Sixty-two subjects received monetary compensation for participation in the study. Upon arrival at the National Institutes of Health, participants completed an intake evaluation consisting of a physical exam, urine screen, and a Structured Clinical Interview for assessing DSM-IV Axis I psychiatric diagnoses [25]. Exclusion was based on the following criteria: 1) acute or chronic medical condition (other than psychopathology), 2) past or current personal or family history of psychiatric disorder(s) (healthy only), 3) past or current cognitive behavioral therapy (CBT) treatment, 4) use of psychoactive medications in past month, or illicit drugs (e.g., marijuana, cocaine etc.) usage, 5) lifetime history of alcohol or drug dependence, 6) current pregnancy or breast-feeding. Participants who met criteria for GAD as a primary diagnosis without comorbid depression were included in the study. The most common secondary diagnosis of GAD patients (N = 8) was social anxiety disorder. Two participants were excluded because of incomplete data. The final group of participants consisted of 30 healthy subjects (15 male; mean age 27 years) and 30 patients with a primary diagnosis of GAD (13 male; mean age 31 years) (see Table 1 for a breakdown of group demographics). A sample of 30 participants in each group was selected based on previous WM research that has had sufficient power to detect effects using a similar paradigm [1, 2], as well as cognitive research that has identified between-group effects using GAD patient samples [26, 27]. Wechsler Abbreviated Scale of Intelligence (WASI; [28]) scores did not differ between groups. The study design and consent documents were approved by the Combined Neuroscience Institutional Review Board of the National Institutes of Health.
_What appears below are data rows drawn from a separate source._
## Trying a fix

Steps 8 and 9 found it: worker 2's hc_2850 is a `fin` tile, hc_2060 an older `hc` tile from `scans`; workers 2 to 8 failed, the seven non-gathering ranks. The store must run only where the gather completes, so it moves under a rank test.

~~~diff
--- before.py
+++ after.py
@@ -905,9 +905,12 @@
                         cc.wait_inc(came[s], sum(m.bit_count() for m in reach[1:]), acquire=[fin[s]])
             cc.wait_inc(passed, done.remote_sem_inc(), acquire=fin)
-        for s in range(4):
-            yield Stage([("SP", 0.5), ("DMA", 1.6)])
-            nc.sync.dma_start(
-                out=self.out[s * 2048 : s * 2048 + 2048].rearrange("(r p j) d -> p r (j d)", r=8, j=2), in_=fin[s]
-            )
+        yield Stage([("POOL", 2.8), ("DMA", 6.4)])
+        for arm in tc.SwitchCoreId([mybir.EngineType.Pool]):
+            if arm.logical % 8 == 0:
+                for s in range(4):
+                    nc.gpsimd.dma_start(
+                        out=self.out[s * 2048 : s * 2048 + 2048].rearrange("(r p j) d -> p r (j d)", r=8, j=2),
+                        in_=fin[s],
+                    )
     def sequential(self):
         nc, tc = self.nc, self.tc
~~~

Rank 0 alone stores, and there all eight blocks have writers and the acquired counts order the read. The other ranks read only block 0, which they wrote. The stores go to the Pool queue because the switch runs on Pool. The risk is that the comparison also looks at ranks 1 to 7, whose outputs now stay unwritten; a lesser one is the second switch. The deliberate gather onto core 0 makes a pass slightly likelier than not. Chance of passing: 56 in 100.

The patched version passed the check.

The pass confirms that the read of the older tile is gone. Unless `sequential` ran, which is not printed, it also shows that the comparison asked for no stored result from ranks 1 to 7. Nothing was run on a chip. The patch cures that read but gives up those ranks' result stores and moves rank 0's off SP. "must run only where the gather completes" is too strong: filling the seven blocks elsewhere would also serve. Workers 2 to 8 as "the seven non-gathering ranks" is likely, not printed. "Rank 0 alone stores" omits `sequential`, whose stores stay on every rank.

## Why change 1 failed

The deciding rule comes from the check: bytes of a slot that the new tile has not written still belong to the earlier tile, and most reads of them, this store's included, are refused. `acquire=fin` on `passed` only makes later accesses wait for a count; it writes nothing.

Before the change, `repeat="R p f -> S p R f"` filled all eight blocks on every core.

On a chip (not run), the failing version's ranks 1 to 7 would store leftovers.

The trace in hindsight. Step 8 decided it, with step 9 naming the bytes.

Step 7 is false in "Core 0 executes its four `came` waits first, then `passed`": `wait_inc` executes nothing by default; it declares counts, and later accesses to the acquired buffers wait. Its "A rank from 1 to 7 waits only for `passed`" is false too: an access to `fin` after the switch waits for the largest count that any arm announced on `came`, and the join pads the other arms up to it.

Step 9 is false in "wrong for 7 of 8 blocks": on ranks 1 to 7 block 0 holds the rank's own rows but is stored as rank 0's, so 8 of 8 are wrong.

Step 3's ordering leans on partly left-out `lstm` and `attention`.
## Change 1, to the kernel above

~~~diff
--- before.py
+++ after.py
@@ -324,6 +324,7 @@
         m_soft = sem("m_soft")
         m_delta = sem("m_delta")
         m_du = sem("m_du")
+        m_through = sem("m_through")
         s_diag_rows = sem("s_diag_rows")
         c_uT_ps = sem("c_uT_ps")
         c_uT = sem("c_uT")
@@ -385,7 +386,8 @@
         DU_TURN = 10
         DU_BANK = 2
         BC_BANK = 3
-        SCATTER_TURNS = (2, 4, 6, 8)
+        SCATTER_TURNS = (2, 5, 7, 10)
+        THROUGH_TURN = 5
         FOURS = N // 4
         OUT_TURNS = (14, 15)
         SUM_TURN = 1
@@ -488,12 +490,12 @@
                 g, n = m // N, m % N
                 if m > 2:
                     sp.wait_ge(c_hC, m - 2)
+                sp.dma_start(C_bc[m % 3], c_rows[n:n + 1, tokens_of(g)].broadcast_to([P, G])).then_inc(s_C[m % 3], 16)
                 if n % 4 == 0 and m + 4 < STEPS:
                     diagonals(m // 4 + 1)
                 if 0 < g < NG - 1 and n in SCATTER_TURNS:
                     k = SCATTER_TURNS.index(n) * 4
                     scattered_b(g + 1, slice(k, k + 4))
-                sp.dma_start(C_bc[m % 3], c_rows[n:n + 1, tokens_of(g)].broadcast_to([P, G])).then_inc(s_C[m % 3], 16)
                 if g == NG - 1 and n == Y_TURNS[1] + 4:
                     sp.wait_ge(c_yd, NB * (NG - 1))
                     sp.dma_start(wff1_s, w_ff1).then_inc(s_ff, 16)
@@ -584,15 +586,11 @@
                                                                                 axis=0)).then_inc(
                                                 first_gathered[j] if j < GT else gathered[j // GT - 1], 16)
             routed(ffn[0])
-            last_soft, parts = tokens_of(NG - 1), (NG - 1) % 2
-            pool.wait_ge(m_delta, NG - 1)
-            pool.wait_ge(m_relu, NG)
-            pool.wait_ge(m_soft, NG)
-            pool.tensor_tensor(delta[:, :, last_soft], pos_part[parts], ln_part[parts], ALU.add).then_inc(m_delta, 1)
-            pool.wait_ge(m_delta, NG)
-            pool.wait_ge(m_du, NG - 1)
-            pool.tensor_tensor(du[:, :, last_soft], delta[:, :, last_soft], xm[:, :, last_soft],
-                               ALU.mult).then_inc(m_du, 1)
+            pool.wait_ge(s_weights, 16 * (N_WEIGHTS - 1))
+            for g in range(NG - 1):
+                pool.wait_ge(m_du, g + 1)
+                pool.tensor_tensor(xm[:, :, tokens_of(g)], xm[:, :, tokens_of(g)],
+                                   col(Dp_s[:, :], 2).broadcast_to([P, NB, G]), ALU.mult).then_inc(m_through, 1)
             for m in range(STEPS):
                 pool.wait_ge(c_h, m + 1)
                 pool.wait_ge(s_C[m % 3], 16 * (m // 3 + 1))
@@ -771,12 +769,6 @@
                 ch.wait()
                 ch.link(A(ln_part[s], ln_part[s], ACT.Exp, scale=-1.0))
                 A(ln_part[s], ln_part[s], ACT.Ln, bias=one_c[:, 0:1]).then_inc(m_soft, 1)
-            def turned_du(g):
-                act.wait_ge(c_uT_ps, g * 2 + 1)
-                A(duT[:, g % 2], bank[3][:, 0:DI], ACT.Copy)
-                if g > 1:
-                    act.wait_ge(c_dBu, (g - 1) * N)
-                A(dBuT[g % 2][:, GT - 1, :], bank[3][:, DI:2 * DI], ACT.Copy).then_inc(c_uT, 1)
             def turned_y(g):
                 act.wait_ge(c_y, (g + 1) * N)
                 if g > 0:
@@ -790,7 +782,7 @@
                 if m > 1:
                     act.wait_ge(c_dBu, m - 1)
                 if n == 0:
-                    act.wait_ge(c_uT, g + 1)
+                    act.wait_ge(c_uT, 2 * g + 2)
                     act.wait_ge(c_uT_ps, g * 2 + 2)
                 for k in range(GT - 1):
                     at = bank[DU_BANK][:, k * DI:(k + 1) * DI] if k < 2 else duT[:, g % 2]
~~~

After the procedures were fully explained, all subjects provided written informed consent.
Table 1
Sample demographics
Group
N (M/F)
Age
WASI
M
SD
t
M
SD
t
GAD patients
30 (13/17)
31
9.5
1.7
119.5
12.3
0.2
Healthy controls
30 (15/15)
27
7.3
 
119.0
10.4
 
M = number of males, F = number of females. All t-scores NS

Paradigm

The paradigm used was identical to that of [1]. Briefly, subjects engaged in a verbal n-back task of varying difficulty (view, 1-back, 2-back, and 3-back) during period of threat (risk for shock to the wrist; 0-2 shocks were delivered in each block) and safety (no shock) (see Fig. 1 for a sample block). All subjects had experience with the shock prior to the experiment during a shock work-up procedure. Based on this work-up, the shock was individually set at a level that was uncomfortable, but not painful for each participant. Before each 50-s task block, an instruction screen indicated the task to be performed. Blocks alternated between threat and safe, and were separated by an 8 s ITI. Participants responded to each letter based on whether the letter was the same or different than one, two, or three trials back (n-back load order was randomized). In the view condition, subjects simply attended to the stimuli without making a button press. Startle was probed with a short blast of white noise every 18-22 s, in both threat and safe conditions. Following each block of stimuli, subjects made a retrospective anxiety rating that assessed their subjective anxiety during the previous block on a scale from 1 (little to no anxiety) to 9 (high or extreme anxiety).

Equipment

Presentation software (neurobehavioral systems) was used to present visual stimuli on the computer screen and control the presentation of shocks and startle probes. Contact Precision Instruments equipment was used to present shock stimuli and record facial EMG responses. A Digitimer constant current stimulator (DS7A; Digitimer, UK) was used to present shocks. Shocks were administered using two 6 mm Ag/AgCl electrodes that were attached to the median nerve of the left wrist.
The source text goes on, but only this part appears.